LLaMA Factory

Basic idea

LLaMA Factory is an open-source framework that simplifies the process of training and fine tuning large language models. It offers a unified interface for a variety of cutting edge methods such as SFT, RLHF, and QLoRA techniques. It also supports a wide range of LLM architectures such as LLaMA, Mistral and Qwen. This playbook demonstrates how to fine-tune large language models using LLaMA Factory CLI on your NVIDIA Spark device.

What you'll accomplish

You'll set up LLaMA Factory on NVIDIA Spark with Blackwell architecture to fine-tune large language models using LoRA, QLoRA, and full fine-tuning methods. This enables efficient model adaptation for specialized domains while leveraging hardware-specific optimizations.
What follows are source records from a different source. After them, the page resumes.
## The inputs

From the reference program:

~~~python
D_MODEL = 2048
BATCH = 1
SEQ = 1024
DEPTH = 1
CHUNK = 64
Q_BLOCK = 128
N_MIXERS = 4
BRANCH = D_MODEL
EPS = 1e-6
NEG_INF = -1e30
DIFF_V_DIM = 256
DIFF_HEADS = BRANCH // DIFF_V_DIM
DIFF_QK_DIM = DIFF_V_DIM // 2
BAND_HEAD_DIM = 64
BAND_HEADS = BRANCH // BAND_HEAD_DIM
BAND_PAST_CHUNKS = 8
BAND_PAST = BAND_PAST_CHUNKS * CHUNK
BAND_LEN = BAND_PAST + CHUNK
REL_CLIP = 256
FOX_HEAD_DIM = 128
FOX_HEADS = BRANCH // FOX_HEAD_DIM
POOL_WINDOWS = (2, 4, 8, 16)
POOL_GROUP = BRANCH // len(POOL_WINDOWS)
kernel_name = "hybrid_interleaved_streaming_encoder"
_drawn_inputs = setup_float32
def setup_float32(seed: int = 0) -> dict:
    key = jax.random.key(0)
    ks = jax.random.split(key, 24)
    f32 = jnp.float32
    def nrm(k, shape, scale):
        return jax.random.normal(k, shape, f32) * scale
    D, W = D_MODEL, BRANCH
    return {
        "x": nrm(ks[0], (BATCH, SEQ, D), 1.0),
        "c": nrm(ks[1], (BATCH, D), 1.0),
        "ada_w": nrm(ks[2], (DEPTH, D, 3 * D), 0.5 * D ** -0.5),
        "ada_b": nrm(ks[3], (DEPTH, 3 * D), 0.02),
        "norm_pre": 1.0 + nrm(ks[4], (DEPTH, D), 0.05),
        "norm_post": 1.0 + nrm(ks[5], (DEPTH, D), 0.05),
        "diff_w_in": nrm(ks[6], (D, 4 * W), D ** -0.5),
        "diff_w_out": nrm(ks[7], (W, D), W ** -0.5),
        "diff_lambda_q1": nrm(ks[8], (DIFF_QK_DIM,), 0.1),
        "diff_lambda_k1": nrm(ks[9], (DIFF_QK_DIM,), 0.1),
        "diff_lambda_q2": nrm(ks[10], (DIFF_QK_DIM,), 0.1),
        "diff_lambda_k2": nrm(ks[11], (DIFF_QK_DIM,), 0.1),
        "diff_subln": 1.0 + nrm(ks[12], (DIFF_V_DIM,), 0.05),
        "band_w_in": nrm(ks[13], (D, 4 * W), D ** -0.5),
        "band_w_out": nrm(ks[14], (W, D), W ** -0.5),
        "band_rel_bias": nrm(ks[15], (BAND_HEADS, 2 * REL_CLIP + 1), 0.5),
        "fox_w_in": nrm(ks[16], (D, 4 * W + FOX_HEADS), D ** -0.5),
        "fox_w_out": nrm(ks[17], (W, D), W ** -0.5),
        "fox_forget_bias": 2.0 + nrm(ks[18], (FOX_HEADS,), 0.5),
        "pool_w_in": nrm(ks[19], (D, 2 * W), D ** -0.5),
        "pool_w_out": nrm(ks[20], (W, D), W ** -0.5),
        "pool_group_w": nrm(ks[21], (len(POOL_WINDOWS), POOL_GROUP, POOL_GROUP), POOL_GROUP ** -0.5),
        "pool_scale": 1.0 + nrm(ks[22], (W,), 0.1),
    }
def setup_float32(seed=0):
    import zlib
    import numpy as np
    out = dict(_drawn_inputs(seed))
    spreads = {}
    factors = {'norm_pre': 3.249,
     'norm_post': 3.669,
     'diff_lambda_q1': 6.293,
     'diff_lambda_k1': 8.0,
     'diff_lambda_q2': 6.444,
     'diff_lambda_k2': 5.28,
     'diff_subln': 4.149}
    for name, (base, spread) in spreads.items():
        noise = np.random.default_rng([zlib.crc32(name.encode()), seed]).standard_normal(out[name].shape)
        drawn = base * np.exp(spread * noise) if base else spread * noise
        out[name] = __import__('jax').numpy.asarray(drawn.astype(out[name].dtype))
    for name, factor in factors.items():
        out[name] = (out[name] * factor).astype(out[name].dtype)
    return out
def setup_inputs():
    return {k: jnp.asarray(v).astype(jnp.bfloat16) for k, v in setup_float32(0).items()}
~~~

What to know before starting

Basic Python knowledge for editing config files and troubleshooting
Command line usage for running shell commands and managing environments
Familiarity with PyTorch and Hugging Face Transformers ecosystem
GPU environment setup including CUDA/cuDNN installation and VRAM management
Fine-tuning concepts: understanding tradeoffs between LoRA, QLoRA, and full fine-tuning
Dataset preparation: formatting text data into JSON structure for instruction tuning
Resource management: adjusting batch size and memory settings for GPU constraints

Prerequisites

NVIDIA Spark device with Blackwell architecture
CUDA 12.9 or newer version installed: nvcc --version
Docker installed and configured for GPU access: docker run --gpus all nvidia/cuda:12.9-devel nvidia-smi
Git installed: git --version
Python environment with pip: python --version && pip --version
Sufficient storage space (>50GB for models and checkpoints): df -h
Internet connection for downloading models from Hugging Face Hub

Ancillary files

Official LLaMA Factory repository: https://github.com/hiyouga/LLaMA-Factory
NVIDIA PyTorch container: https://catalog.ngc.nvidia.com/orgs/nvidia/containers/pytorch
Example training configuration: examples/train_lora/llama3_lora_sft.yaml (from repository)
Documentation: https://llamafactory.readthedocs.io/en/latest/getting_started/data_preparation.html

Time & risk

Duration: 30-60 minutes for initial setup, 1-7 hours for training depending on model size and dataset.
Risks: Model downloads require significant bandwidth and storage. Training may consume substantial GPU memory and require parameter tuning for hardware constraints.
Rollback: Remove Docker containers and cloned repositories. Training checkpoints are saved locally and can be deleted to reclaim storage space.